The profitability ratios of any firm indicates the ability of the company to generate profits against
factors such as revenue, operating cost, shareholder’s equity and assets of the balance sheet. The
packages limited gross profit margin in 2017 and 2018 was 21% and 20%. This indicates that
the firm needs to cut down the cost of goods sold and needs to be more efficient in managing the
cost of sales, so that more funds are available to cover the operating, tax and interest expenses of
the company. In 2019 the gross profit margin further declined to 16%. With regards to the
operating profit margin, in 2017 and 2018 the packages limited percentage was 41.34% and
39.99%. This highlights that firm operating expenses is under control or the firm is efficiently
handling their operating expenses, however, in 2019 the percentage declined to 16.64%,
indicating a huge increase in the operating expenses of the company. Net profit margin of the
firm indicated how much net income is generated with regards to the total revenue after cutting
down the total expenses. In 2017 the net profit margin of the packages limited is 14.41%, these
percentages declined in 2018 by 12.72%, indicating the less profit generating with respect to the
revenue. This may be due to increase in operating expenses, interest expenses or tax expenses. In
2019 the percentage further declined to 8.55%. This declined in net profit margin can also be
lined to the decline in the gross profit margin and operating profit margin in 2019 with respect to
previous year. It indicated that the firm expenses are increasing each year which is eventually
effecting the total net profit. ROA is another ratio to measure the profitability of the firm against
the assets used by the company to generate revenue. This measures indicate how efficiently a
firm is using its assets. Overall ROA of the packages is considered to be healthy or good as it is
greater than 1. In 2017 the ROA was 3.92, his ratio increased in 2018 by 4.07, however, in 2019
the ratio again declined to 3.67. Despite that the ratio in 2019 was lowest as compared to 2017
and 2018 but overall the company is efficiently using its assets to generate revenue. ROE is a
measures usually used by the shareholders in order to determine how efficiently a firm is using
shareholders’ investment in order to generate profits. Overall ROE of the packages limited is in
good shape, however, as compared to 2017 and 2018, in 2019 the ROE greatly declined to 4.85
from 9.47.

Hence, the liquidity ratio of the Packages limited is in good shape as well as the financing ratios
and activity ratios. However, the profitability ratios indicate decline in the net income or profits
of the company.


In conclusion, Packages is a very significant company.
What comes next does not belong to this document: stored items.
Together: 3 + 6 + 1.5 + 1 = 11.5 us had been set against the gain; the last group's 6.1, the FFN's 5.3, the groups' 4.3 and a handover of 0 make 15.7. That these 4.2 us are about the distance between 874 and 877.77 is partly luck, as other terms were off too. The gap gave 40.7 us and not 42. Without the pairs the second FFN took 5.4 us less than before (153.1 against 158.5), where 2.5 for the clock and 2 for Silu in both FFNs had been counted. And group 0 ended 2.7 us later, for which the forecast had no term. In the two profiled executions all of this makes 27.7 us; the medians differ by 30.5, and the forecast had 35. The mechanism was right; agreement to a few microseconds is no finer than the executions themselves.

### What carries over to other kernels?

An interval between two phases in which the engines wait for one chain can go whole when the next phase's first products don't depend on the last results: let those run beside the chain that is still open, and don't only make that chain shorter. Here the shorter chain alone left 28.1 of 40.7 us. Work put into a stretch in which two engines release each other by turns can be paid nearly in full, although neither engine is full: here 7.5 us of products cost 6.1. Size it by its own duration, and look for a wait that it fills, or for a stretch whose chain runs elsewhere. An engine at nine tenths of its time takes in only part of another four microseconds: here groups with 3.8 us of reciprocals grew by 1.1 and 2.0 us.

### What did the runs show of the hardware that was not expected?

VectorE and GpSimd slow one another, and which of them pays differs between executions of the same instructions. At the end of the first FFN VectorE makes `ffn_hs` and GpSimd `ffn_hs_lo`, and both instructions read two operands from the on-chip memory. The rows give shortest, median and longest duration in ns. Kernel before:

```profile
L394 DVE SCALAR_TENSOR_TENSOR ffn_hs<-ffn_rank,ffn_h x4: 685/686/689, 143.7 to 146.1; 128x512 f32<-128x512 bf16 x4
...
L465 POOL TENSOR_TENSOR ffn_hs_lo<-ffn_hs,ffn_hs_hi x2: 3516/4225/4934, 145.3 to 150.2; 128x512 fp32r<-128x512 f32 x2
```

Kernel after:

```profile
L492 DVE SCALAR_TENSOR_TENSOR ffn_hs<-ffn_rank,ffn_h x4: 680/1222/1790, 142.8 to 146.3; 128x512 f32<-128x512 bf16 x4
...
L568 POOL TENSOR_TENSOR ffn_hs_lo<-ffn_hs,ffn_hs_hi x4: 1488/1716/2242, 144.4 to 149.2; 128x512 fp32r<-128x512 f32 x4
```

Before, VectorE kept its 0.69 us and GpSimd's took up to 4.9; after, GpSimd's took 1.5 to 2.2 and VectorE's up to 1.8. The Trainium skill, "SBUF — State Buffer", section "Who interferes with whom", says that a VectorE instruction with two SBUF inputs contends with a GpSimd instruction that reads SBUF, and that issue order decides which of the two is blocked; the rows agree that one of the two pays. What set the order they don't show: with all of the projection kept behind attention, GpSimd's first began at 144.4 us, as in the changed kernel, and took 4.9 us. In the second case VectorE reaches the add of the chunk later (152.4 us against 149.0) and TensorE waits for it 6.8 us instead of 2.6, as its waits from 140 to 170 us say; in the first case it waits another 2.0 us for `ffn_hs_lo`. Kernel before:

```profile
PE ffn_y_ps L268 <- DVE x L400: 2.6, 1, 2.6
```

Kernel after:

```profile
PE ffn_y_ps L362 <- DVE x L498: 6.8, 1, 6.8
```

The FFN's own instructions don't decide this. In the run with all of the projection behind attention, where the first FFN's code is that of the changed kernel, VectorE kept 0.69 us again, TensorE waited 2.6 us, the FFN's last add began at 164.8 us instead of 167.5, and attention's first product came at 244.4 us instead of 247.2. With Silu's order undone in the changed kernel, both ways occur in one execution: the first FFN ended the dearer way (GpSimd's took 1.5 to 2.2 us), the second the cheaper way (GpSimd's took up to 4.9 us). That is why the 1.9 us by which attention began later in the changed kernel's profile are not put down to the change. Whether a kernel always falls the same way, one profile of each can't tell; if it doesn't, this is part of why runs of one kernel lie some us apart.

Though its performance has deteriorated
in the past significantly and it has witnessed a loss, but they managed to come out of those crises
and Packages still remains a viable investment. Its problems lie in the decreasing the
profitability ratios indicate decline in the net income or profits of the company.It should focus
on improving these to sustain profits. As for the net profits, we can expect financing costs not to
increase drastically again as the company has entered into a cross currency and interest rate swap
on its loan from the International Finance Corporation (IFC). The company aims to retain its
market leadership through its enhanced productivity and cost efficiency


 Packages limited needs to reduce their inventory turnover days.

 Through stock control they should streamline the business and improve their cashflow
because lessor the inventory lessor cash will be kept tied.
 Packages Limited should shift to just in time management system in order to improve their
profitability and inventory turnover.

 They need to cut down their inprofiable services and goods and in order to do that they need
to use BCG Matrix to determine which profitable and which are not.

 They should expand to new market and new customers to increase profitablity.

 They need to revise their pricing strategyand use Price Elasticity and demand to determine
whether to reduce the prices or to slightly increase them.

 They should reduce their business overall direct cost. In order to do that they need to bargain
with their suppliers and negotiate the prices because low cost raw material will reduce their
direct cost and they should alsoo cutt of the unnecessary purchases.